- Work instruction: Note every line in the entries that contains the string "half", and copy it.
━━━━━━━━
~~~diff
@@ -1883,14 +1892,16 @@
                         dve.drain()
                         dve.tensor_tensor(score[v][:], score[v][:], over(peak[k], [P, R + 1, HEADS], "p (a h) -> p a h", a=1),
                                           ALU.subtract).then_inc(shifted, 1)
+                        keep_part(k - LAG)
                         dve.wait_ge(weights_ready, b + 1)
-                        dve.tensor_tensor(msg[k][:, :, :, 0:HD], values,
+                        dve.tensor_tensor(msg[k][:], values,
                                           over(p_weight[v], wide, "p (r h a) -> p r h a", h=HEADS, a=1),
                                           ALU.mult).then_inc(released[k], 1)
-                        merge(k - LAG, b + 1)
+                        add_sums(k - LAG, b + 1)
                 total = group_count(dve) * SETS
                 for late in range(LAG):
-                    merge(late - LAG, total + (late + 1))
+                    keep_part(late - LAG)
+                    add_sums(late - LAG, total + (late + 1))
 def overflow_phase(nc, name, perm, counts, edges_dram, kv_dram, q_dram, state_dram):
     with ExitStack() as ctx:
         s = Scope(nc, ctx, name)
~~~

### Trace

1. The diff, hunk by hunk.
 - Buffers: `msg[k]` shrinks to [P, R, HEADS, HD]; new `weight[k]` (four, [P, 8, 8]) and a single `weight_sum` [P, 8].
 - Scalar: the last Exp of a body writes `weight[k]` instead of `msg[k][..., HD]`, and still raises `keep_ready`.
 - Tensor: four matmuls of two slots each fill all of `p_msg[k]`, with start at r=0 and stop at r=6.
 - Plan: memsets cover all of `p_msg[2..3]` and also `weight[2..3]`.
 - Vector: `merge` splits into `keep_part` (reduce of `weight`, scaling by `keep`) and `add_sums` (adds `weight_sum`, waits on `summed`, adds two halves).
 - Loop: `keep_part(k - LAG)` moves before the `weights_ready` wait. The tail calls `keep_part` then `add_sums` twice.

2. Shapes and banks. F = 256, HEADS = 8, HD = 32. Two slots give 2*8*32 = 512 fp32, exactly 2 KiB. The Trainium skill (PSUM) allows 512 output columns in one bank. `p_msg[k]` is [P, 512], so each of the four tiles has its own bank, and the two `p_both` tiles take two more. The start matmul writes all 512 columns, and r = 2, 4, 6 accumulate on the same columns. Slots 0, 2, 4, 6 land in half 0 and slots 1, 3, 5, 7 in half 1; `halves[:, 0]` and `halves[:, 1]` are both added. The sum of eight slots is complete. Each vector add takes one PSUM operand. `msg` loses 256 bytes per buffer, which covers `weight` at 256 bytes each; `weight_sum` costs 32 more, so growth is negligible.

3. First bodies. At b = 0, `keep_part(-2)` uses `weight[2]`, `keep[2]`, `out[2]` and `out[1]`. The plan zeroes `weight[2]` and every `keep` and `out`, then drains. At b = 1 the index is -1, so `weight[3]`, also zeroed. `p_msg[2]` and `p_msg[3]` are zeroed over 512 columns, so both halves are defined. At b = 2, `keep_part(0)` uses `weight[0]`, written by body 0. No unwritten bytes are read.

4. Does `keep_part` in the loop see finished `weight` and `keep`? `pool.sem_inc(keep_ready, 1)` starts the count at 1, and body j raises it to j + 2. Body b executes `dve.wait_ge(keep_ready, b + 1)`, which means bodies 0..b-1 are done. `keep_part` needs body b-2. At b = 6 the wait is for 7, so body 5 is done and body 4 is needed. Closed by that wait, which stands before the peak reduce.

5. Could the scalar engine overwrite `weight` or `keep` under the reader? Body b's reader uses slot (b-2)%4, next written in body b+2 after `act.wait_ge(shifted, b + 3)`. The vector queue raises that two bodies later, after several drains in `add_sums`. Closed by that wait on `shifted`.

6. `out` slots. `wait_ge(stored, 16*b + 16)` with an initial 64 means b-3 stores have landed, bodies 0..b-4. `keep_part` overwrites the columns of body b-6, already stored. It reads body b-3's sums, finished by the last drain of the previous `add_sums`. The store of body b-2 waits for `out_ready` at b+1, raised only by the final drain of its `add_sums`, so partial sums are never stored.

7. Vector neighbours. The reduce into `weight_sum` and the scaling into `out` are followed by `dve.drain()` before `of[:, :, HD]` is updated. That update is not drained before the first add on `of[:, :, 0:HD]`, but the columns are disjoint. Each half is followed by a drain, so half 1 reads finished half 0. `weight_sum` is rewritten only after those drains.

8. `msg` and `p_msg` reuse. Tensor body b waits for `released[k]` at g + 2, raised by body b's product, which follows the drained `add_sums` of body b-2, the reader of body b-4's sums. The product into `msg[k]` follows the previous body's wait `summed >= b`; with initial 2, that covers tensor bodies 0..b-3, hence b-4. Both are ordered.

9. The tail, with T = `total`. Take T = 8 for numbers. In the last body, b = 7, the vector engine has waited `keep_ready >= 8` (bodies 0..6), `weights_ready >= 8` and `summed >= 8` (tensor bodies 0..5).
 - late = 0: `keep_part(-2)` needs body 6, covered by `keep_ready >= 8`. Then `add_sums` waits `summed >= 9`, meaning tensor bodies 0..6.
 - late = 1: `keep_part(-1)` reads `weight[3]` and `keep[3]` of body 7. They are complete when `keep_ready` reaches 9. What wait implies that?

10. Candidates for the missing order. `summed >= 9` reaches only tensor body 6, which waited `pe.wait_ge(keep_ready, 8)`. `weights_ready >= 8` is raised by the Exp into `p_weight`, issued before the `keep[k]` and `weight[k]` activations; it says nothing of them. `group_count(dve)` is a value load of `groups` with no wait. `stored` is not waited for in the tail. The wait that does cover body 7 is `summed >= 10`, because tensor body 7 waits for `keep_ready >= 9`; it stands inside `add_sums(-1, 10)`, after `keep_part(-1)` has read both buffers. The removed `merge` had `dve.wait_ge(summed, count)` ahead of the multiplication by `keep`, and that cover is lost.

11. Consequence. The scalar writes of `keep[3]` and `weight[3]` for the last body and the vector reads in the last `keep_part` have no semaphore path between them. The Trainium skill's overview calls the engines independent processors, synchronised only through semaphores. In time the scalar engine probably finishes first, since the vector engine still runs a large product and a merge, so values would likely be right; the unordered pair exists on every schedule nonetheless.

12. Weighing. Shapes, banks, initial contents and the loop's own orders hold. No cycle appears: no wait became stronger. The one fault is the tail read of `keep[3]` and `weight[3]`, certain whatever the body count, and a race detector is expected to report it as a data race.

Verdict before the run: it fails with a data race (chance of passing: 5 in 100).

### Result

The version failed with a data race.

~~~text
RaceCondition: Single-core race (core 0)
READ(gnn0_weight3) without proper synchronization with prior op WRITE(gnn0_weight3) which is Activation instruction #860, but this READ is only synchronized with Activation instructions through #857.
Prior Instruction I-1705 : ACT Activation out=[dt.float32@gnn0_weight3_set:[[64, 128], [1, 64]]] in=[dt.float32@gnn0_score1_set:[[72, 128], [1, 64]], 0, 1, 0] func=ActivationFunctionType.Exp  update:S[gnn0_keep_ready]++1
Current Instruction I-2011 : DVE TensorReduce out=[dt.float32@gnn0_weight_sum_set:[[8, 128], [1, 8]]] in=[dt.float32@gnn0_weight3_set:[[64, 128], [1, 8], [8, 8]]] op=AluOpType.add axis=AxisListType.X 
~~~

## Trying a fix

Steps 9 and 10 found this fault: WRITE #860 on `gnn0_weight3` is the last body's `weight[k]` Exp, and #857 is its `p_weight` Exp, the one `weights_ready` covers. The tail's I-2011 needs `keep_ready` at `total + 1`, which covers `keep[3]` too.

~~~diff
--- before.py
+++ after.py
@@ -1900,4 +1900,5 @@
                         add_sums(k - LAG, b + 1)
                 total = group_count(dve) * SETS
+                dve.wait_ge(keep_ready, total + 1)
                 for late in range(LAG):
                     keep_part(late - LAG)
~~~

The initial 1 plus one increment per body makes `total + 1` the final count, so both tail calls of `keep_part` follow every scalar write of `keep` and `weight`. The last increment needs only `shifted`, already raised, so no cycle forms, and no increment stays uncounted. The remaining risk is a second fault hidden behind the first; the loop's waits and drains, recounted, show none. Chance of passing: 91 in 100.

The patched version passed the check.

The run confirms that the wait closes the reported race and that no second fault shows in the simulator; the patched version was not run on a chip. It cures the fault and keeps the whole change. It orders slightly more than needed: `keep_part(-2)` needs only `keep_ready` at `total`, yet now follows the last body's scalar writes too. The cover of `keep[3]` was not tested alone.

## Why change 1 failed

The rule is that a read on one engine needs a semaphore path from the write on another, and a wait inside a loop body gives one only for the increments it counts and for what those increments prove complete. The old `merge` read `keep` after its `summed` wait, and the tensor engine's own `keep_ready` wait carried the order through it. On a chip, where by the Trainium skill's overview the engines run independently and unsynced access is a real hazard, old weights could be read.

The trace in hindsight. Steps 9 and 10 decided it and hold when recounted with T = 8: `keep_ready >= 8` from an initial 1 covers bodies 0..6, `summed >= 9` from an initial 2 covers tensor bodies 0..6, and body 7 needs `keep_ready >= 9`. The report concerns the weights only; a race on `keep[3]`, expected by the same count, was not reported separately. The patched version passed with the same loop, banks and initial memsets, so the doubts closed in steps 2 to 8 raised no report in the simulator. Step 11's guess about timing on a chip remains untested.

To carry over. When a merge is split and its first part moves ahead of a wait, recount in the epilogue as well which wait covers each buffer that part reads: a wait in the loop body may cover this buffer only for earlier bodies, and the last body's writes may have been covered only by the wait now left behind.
━━━━━━━━
- Result of the exercise:
2. Shapes and banks. F = 256, HEADS = 8, HD = 32. Two slots give 2*8*32 = 512 fp32, exactly 2 KiB. The Trainium skill (PSUM) allows 512 output columns in one bank. `p_msg[k]` is [P, 512], so each of the four tiles has its own bank, and the two `p_both` tiles take two more. The start matmul writes all 512 columns, and r = 2, 4, 6 accumulate on the same columns. Slots 0, 2, 4, 6 land in half 0 and slots 1, 3, 5, 7 in half 1; `halves[:, 0]` and `halves[:, 1]` are both added. The sum of eight slots is complete. Each vector add takes one PSUM operand. `msg` loses 256 bytes per buffer, which covers `weight` at 256 bytes each; `weight_sum` costs 32 more, so growth is negligible.
7. Vector neighbours. The reduce into `weight_sum` and the scaling into `out` are followed by `dve.drain()` before `of[:, :, HD]` is updated. That update is not drained before the first add on `of[:, :, 0:HD]`, but the columns are disjoint. Each half is followed by a drain, so half 1 reads finished half 0. `weight_sum` is rewritten only after those drains.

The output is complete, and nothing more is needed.